I know
check_wmi_plus (included with XI) has some options for monitoring cpu usage on a per-process basis. Here's the technical bits from the module itself:
Code: Select all
#----------------------------------------------------------
[checkproc cpuabove]
requires=1.48
inihelp=<<EOT
Check for processes using more than a specified CPU utilisation. To make this work as intended you need to specify some
warning/critical criteria eg -w 50 for warning when a process uses more than 50% CPU. You probably also want to remove
all processes with low CPU from the results. Do this using something like -exc _AvgCPU=@0:5 (which will exclude processes that have CPU utilisation between 0 and 5%)
ARG1 The processname to look for.

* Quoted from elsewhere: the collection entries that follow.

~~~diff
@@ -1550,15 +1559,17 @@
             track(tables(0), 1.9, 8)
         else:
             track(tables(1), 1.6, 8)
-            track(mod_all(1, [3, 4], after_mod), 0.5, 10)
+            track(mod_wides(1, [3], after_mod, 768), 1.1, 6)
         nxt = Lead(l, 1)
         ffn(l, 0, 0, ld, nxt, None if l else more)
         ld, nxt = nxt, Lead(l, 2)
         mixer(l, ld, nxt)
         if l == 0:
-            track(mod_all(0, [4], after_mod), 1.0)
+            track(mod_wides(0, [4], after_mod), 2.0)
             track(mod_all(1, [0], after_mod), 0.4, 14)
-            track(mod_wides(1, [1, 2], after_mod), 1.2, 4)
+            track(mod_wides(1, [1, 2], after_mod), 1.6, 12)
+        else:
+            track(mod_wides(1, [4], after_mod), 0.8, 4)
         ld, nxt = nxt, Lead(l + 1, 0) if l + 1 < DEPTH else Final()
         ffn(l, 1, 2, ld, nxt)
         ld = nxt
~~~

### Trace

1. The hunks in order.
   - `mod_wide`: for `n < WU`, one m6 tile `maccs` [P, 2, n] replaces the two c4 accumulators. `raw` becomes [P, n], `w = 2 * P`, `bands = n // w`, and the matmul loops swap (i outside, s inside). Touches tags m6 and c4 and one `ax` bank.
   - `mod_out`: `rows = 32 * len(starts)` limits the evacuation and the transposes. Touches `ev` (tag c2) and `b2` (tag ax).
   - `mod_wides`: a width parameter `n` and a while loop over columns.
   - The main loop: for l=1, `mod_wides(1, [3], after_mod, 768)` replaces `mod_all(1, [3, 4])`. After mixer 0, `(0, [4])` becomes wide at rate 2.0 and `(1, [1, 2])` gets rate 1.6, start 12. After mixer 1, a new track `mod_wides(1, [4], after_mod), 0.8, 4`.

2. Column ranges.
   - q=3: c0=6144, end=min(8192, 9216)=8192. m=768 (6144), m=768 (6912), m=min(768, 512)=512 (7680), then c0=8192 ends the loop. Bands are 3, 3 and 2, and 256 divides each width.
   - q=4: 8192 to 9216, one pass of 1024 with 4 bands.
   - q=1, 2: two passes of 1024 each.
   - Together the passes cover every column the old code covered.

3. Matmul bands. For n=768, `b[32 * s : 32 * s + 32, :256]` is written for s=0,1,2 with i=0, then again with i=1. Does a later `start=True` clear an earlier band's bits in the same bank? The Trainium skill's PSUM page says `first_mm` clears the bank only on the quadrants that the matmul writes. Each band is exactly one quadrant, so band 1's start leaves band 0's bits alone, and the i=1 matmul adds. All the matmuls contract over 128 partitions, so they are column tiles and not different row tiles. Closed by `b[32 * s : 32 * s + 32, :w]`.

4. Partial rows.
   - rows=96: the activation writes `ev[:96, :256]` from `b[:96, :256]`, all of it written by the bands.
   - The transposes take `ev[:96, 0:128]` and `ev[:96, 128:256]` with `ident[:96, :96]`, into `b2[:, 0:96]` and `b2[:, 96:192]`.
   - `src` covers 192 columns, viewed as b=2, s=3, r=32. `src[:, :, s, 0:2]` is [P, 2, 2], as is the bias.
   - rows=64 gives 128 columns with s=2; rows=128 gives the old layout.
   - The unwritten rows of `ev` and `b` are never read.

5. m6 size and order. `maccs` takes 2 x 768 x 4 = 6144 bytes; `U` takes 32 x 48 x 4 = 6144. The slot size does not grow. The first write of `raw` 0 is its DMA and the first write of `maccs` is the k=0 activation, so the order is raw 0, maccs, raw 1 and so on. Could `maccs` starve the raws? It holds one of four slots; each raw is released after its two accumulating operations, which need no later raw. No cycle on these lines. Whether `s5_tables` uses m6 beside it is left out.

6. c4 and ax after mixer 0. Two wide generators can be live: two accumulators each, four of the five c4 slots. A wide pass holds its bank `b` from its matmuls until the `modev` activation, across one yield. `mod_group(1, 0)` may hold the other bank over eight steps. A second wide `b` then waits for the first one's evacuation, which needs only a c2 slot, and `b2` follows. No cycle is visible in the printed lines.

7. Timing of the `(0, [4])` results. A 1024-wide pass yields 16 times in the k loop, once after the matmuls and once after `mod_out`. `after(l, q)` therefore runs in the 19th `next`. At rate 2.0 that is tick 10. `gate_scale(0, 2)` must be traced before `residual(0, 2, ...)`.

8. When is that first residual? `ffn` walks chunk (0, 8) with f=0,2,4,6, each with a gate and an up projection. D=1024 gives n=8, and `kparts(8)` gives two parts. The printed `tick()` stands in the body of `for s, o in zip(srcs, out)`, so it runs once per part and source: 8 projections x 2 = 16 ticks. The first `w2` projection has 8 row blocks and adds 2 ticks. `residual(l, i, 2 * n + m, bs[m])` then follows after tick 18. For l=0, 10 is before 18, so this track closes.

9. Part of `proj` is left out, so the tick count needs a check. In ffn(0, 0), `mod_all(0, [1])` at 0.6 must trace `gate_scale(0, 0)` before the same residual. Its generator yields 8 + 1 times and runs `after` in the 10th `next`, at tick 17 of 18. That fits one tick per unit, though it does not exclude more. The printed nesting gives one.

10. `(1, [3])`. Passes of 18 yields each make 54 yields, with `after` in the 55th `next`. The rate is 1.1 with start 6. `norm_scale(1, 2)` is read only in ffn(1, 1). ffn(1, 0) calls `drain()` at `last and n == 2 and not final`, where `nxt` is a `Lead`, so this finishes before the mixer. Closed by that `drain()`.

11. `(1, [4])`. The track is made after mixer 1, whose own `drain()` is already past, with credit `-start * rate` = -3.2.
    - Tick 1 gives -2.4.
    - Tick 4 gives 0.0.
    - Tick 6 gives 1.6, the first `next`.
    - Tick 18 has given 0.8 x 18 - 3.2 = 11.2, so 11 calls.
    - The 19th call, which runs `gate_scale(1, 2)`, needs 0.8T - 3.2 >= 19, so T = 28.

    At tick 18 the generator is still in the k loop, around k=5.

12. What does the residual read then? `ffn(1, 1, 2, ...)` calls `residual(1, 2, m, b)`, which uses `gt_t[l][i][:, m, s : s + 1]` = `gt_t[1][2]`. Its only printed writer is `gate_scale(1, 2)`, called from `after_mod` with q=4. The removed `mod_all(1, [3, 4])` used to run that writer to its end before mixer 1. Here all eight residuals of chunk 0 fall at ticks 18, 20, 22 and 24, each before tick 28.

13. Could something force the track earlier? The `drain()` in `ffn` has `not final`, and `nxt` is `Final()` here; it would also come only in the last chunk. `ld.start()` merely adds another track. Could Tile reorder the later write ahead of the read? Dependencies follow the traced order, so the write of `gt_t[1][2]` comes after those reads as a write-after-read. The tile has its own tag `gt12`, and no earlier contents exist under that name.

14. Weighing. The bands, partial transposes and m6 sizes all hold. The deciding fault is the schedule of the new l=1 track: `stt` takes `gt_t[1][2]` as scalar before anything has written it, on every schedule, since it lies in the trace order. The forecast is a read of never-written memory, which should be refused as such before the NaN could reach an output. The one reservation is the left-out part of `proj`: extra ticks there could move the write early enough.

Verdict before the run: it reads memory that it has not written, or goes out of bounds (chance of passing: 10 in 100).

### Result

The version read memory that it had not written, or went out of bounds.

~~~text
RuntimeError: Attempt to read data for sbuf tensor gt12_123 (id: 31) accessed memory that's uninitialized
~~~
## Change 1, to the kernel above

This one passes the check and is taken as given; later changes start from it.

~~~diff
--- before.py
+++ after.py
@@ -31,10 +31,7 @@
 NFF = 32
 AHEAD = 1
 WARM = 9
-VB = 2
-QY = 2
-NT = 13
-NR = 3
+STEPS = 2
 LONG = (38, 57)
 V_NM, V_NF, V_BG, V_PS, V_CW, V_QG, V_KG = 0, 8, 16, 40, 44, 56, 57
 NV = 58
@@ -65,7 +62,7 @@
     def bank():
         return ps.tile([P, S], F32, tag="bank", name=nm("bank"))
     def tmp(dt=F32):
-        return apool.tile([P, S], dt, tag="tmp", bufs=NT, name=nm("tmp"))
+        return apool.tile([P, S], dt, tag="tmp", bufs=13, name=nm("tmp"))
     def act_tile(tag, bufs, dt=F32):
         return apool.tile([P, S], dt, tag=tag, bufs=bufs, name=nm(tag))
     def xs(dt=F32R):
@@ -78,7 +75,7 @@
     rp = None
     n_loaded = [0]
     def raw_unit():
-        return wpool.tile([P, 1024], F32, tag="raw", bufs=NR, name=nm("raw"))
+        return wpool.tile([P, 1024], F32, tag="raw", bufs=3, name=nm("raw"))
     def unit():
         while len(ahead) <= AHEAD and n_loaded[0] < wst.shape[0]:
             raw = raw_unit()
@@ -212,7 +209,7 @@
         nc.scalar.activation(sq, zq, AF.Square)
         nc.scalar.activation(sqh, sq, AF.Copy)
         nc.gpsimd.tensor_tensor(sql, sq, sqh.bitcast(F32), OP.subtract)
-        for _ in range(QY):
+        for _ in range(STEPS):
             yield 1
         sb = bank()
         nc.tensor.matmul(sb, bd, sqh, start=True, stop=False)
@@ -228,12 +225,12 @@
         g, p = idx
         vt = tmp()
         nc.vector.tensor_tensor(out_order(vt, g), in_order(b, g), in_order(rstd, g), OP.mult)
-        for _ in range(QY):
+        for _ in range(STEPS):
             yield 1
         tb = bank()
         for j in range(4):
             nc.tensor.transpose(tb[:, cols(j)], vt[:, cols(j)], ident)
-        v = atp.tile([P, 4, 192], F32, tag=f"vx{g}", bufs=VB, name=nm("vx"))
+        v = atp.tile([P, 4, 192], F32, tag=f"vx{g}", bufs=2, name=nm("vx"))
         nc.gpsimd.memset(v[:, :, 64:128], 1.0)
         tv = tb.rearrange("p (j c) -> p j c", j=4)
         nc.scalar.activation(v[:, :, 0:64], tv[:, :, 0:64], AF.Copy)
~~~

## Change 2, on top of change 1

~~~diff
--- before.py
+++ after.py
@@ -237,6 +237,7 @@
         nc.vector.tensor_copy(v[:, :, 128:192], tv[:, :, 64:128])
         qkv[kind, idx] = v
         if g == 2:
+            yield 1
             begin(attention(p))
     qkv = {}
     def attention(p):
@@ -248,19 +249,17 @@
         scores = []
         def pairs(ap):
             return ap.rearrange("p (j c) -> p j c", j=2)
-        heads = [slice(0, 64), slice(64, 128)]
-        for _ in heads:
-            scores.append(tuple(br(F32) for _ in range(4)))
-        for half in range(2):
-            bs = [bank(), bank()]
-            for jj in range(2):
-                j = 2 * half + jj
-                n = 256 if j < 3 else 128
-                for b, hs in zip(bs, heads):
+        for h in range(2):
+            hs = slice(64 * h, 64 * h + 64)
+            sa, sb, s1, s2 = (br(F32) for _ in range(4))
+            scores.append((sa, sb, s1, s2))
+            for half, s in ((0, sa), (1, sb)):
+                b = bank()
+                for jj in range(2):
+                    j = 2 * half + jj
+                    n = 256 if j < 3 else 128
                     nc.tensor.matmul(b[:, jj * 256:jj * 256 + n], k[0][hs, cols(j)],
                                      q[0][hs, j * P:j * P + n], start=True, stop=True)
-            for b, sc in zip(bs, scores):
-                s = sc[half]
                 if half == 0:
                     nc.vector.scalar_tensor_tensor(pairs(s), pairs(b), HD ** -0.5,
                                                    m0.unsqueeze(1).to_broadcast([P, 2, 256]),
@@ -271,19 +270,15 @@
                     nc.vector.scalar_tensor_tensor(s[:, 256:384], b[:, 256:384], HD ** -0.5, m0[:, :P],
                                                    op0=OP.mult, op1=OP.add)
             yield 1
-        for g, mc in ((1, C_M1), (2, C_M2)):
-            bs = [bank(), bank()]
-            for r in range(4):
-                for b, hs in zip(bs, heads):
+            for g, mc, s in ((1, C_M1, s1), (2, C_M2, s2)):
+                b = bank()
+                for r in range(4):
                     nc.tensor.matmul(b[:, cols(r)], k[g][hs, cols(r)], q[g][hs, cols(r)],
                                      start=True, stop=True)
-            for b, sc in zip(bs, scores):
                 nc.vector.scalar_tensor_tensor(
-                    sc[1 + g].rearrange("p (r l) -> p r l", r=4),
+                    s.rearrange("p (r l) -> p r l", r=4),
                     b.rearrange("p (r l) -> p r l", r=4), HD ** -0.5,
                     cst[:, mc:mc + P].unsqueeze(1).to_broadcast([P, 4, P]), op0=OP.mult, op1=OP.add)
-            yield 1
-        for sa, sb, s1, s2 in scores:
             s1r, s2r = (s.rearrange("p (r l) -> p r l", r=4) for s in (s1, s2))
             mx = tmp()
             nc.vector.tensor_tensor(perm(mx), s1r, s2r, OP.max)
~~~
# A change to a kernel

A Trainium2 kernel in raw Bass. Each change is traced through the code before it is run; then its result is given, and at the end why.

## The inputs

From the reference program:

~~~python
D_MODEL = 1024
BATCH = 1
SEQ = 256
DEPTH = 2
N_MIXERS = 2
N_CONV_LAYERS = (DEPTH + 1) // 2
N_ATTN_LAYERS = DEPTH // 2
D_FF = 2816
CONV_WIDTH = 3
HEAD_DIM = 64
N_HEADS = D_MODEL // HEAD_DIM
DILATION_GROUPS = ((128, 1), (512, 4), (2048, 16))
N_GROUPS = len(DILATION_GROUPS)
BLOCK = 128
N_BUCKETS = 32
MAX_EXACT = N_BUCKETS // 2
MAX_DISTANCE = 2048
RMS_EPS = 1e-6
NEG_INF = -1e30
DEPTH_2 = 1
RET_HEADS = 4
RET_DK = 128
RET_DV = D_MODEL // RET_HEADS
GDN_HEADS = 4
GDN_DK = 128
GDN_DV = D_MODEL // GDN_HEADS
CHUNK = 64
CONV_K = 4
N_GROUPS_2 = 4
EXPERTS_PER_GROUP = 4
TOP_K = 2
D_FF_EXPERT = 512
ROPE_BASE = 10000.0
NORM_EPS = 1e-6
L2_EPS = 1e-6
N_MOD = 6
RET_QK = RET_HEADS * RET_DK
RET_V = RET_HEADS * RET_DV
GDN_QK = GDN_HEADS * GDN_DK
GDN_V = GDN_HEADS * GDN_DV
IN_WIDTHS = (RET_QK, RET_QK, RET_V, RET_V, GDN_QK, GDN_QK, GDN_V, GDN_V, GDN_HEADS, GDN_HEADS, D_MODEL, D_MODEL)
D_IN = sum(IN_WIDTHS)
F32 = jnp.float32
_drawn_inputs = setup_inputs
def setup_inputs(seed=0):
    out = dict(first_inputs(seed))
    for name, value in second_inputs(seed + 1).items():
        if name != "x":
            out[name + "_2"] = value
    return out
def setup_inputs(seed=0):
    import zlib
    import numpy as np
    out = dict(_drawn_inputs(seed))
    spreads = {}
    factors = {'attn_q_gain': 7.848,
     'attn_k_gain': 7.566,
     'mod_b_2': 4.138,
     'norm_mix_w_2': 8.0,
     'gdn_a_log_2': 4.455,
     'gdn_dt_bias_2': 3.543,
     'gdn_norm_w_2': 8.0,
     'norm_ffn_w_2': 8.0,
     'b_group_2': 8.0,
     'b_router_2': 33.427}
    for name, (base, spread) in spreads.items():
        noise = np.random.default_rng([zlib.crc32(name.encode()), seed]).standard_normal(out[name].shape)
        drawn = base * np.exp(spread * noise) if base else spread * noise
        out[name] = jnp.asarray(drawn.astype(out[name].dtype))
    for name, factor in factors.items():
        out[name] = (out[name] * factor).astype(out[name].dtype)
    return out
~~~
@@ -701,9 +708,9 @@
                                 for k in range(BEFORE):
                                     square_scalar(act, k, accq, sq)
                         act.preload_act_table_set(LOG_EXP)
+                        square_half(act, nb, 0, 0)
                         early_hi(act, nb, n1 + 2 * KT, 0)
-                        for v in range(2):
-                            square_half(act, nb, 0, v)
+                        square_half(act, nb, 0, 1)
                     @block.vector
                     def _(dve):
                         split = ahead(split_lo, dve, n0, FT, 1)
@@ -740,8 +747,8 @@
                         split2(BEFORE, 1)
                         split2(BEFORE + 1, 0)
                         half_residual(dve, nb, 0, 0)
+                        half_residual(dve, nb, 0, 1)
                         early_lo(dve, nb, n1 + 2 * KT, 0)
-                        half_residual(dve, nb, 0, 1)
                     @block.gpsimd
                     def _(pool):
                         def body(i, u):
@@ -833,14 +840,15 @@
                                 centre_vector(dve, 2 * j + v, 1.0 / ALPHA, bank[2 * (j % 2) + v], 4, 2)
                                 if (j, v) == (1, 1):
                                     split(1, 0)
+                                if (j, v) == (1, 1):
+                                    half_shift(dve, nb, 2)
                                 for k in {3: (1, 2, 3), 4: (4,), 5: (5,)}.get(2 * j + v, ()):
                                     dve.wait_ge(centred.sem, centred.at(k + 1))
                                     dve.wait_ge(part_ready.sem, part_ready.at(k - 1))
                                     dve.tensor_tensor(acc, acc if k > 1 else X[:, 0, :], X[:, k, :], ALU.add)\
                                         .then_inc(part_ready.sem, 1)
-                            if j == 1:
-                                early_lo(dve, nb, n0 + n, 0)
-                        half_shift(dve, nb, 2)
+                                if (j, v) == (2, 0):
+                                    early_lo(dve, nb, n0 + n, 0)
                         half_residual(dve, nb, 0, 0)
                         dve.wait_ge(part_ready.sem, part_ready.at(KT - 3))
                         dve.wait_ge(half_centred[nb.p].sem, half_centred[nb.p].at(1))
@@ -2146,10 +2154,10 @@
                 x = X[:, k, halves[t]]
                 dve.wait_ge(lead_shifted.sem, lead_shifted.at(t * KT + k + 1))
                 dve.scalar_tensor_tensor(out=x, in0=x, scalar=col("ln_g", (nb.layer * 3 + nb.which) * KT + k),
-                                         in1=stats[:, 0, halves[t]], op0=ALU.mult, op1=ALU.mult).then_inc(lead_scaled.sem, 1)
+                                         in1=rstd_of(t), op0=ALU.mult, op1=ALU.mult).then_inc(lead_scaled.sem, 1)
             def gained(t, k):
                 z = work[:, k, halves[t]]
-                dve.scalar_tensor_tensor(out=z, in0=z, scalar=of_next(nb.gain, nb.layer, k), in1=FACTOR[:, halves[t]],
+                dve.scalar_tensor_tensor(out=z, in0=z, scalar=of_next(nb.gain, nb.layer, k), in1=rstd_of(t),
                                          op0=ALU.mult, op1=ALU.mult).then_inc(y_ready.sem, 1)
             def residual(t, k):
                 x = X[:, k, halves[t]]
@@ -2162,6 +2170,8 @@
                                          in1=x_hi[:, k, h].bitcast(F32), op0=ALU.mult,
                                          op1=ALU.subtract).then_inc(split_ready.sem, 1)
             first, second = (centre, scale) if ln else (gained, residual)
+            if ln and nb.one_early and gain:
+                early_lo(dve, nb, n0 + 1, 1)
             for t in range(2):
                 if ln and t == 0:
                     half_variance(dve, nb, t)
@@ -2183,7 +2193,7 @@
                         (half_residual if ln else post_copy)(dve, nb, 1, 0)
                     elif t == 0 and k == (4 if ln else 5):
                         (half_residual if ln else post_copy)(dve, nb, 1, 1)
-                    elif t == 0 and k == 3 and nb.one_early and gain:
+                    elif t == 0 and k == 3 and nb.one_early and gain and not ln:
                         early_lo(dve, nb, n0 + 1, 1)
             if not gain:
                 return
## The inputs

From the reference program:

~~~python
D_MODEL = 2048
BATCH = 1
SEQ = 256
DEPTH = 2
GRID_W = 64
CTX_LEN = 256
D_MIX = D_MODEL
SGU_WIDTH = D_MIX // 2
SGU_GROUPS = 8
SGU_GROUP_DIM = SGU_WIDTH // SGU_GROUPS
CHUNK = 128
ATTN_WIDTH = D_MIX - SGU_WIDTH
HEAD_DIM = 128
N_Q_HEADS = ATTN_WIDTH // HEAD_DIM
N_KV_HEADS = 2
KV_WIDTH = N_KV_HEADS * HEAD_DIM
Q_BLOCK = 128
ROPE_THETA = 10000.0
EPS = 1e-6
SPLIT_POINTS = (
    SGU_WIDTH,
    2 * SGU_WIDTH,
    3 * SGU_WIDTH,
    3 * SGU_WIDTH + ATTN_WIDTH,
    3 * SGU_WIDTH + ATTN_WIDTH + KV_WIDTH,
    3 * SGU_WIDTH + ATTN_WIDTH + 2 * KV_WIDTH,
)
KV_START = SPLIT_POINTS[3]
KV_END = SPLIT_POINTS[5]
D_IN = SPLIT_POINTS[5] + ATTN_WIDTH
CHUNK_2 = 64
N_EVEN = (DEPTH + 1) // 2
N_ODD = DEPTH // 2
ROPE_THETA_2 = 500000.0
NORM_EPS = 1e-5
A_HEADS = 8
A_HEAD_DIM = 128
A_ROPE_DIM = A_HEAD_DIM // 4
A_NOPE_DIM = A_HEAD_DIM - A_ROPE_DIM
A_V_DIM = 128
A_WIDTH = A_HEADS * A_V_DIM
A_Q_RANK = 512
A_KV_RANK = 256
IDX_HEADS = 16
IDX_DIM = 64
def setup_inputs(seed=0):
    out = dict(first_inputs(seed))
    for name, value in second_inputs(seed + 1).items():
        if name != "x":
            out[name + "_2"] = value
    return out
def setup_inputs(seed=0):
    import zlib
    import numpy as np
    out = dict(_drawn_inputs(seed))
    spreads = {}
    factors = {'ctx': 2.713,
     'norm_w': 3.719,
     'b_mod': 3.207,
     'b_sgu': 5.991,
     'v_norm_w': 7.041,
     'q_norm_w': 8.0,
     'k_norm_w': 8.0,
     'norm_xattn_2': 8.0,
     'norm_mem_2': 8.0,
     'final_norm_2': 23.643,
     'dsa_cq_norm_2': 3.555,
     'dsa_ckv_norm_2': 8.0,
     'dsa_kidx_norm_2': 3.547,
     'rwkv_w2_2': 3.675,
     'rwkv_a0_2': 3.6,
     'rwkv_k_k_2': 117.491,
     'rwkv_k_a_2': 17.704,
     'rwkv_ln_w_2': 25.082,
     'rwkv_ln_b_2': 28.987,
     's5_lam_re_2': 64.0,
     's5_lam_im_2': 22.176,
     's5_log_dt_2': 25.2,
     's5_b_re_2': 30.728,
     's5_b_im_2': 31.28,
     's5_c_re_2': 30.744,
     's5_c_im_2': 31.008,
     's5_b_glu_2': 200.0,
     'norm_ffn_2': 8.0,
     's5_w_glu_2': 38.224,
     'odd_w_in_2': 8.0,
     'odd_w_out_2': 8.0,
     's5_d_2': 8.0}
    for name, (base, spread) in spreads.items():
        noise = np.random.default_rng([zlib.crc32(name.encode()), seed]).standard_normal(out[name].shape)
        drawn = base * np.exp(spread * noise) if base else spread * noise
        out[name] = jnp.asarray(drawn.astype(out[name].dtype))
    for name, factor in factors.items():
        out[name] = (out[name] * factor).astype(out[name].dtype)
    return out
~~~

Use % for wildcards.
The process name typically only includes the actual file name minus its suffix eg firefox, svchost
If there are multiple instances eg svchost, then some versions of Windows have them named all the same while others
such as Windows 2008 Server, have them numbered eg svchost#1, svchost#2, svchost#3. To get all svchost processes you
need to set ARG1 to svchost%
To view all processes set ARG1 to "%" and the full process list will be included in the plugin output.
Note: Use --nodatamode and/or NODATAEXIT settings to control what happens if no matching process is found.
EOT
aligndata=Name,IDProcess
query=select Name,IDProcess,PercentProcessorTime,Timestamp_Sys100NS from Win32_PerfRawData_PerfProc_Process WHERE Name like "{_arg1}" and Name != "Idle" and Name != "_Total"
# run 2 WMI queries, 5 seconds apart. The delay only applies if using --nokeepstate
samples=2
delay=5
customfield=_AvgCPU,PERF_100NSEC_TIMER,PercentProcessorTime,%.1f,100
test=_AvgCPU
test=_ItemCount
# fields to display before we list out all the CPU data
predisplay=_DisplayMsg||~|~| - ||
predisplay=_ItemCount||Total Process Count|||| (Process details on next line)\n
display=_DisplayMsg||~|~| - ||
display=_AvgCPU|%|CPU for {Name} (PID={IDProcess})||||\n
# need to include the {Name} so that performance data is unique to each instance
perf=_ItemCount||Process Count
# perf=_AvgCPU|%|Avg Utilisation CPU_{Name} - don't really need perfdata for each process for this check - use checkproc cpu if you want that
That's probably the easiest option. You'll need to enable your Windows environment for WMI monitoring though. We have docs for that:
https://assets.nagios.com/downloads/nag ... ios-XI.pdf
You'll need to include the .ini in your check_wmi_plus.pl as well. That's a one-line change from the default one we distribute (I think):
Code: Select all
our $wmi_ini_file='$conf_file_dir/check_wmi_plus.ini';
Though there's nothing to allow you to say "only show the top 5" without modifying the plugin itself, you could say "only show me processes using 10% or greater" using -exc like so:
Code: Select all
[root@xi-stable rw]# /usr/local/nagios/libexec/check_wmi_plus.pl -H 192.168.67.99 -u admin -p welcome123 -m checkproc -s cpuabove -a % -exc _AvgCPU=@0:9
OK (Sample Period 2 sec) - Total Process Count=1 (Process details on next line)|'Process Count'=1;
OK - CPU for wscript (PID=30260)=54.1%
The
-exc _AvgCPU=@0:9 bit basically says "exclude processes with % usage between 0% and 9%". That would help narrow things down a bit, but you would also trigger a CRITICAL if there were no processes matching that criteria and, in turn, no results were returned. I believe you could then say
-w 20 -c 25 to warn at 20% and critical at 25%.